Когда Р. Я. Малиновский вернулся на "точку", Рокоссовский спросил его мнение, достаточно ли хорошо просматривается оборона противника отсюда, где мы находимся, или лучше из района балки Сухой Каркагон. Получив ответ командарма, что целесообразно с обоих этих мест изучать расположение врага, Константин Константинович заметил, что вряд ли есть необходимость генералу Малиновскому рисковать собой и лезть чуть ли не на самый передний край, где его часто можно видеть даже на ротных позициях. Командарм ответил с улыбкой: дескать, все это понятно, но нам здесь приходится туго, начальство сверху основательно нажимает. Поэтому он и старается быть подальше от этого нажима. А задачу свою мы, мол, постараемся непременно выполнить, хотя она, как известно командующему фронтом, весьма и весьма сложная. Армия, не имея достаточно сил, должна была вести почти непрерывно активные действия, чтобы ликвидировать созданный противником коридор, который отрезал соседние войска от наших частей.
Как и других офицеров и генералов, меня восхитили стремление К. К. Рокоссовского глубоко разобраться в сути боевых событий, умение схватывать их во взаимосвязи, заботиться о четком и непрерывном управлении войсками, его высокое самообладание, вера в подчиненных. Спокойный, уравновешенный, он вселял в окружающих его людей сознание нашей общей силы.

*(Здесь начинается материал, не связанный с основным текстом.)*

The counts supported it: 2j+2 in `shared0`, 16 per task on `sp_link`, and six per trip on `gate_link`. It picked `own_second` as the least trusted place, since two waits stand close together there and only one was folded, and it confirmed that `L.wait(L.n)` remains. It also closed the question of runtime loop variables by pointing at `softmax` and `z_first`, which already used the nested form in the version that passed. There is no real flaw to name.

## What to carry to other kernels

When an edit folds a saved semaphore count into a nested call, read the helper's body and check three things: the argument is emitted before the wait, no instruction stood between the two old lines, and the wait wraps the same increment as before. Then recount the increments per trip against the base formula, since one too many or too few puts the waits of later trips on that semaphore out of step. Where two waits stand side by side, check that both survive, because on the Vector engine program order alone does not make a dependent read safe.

С К. К. Рокоссовским мне довелось встречаться и в последующем, когда 91-я отдельная танковая бригада действовала в составе 65-й армии в ходе наступательных боев.
В преддверии их наше соединение в начале ноября было переброшено с передовой в станицу Иловлянская для пополнения личным составом и новой техникой, а также восстановления поврежденной в боях. Дел было, казалось, невпроворот. Но истосковавшиеся по "мирной" работе бойцы и командиры быстро управлялись с тысячами накопившихся неотложных забот, в том числе и с ремонтом техники. Наши тридцатьчетверки вскоре снова были как новенькие.

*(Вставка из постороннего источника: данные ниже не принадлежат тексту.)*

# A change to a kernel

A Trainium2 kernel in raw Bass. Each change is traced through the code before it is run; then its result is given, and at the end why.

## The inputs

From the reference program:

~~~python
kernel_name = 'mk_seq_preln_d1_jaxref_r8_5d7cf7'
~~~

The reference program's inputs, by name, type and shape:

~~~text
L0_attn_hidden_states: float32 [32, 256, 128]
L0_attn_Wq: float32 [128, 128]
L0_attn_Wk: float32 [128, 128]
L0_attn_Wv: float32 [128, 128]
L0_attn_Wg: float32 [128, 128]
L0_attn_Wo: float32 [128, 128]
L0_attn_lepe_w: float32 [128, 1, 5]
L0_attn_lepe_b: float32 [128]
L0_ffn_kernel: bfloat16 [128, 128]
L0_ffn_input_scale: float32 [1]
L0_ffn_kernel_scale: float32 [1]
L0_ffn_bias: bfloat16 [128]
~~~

Свои боевые машины мы придирчиво сравнивали с поступившими к нам на вооружение несколькими образцами американских и английских танков. Сравнение было явно в нашу пользу. Комфортабельный "Шерман" был менее маневрен и слабее в огне, имел тонкую броню. "Черчилль" грешил тем же, кроме того, имел гусеницы, на которых с большим трудом можно было преодолевать даже небольшие подъемы и спуски.
По моему предложению ремонтники наклепали на гусеницы "Черчилля" шипы. Громоздкая машина несколько улучшила свою проходимость. А сам факт ее легкой модернизации получил широкую огласку в 65-й армии. Командарм П. И. Батов нередко шутливо замечал при обращении ко мне: дескать, как это ты умудрился нашего союзника "Черчилля" подковать.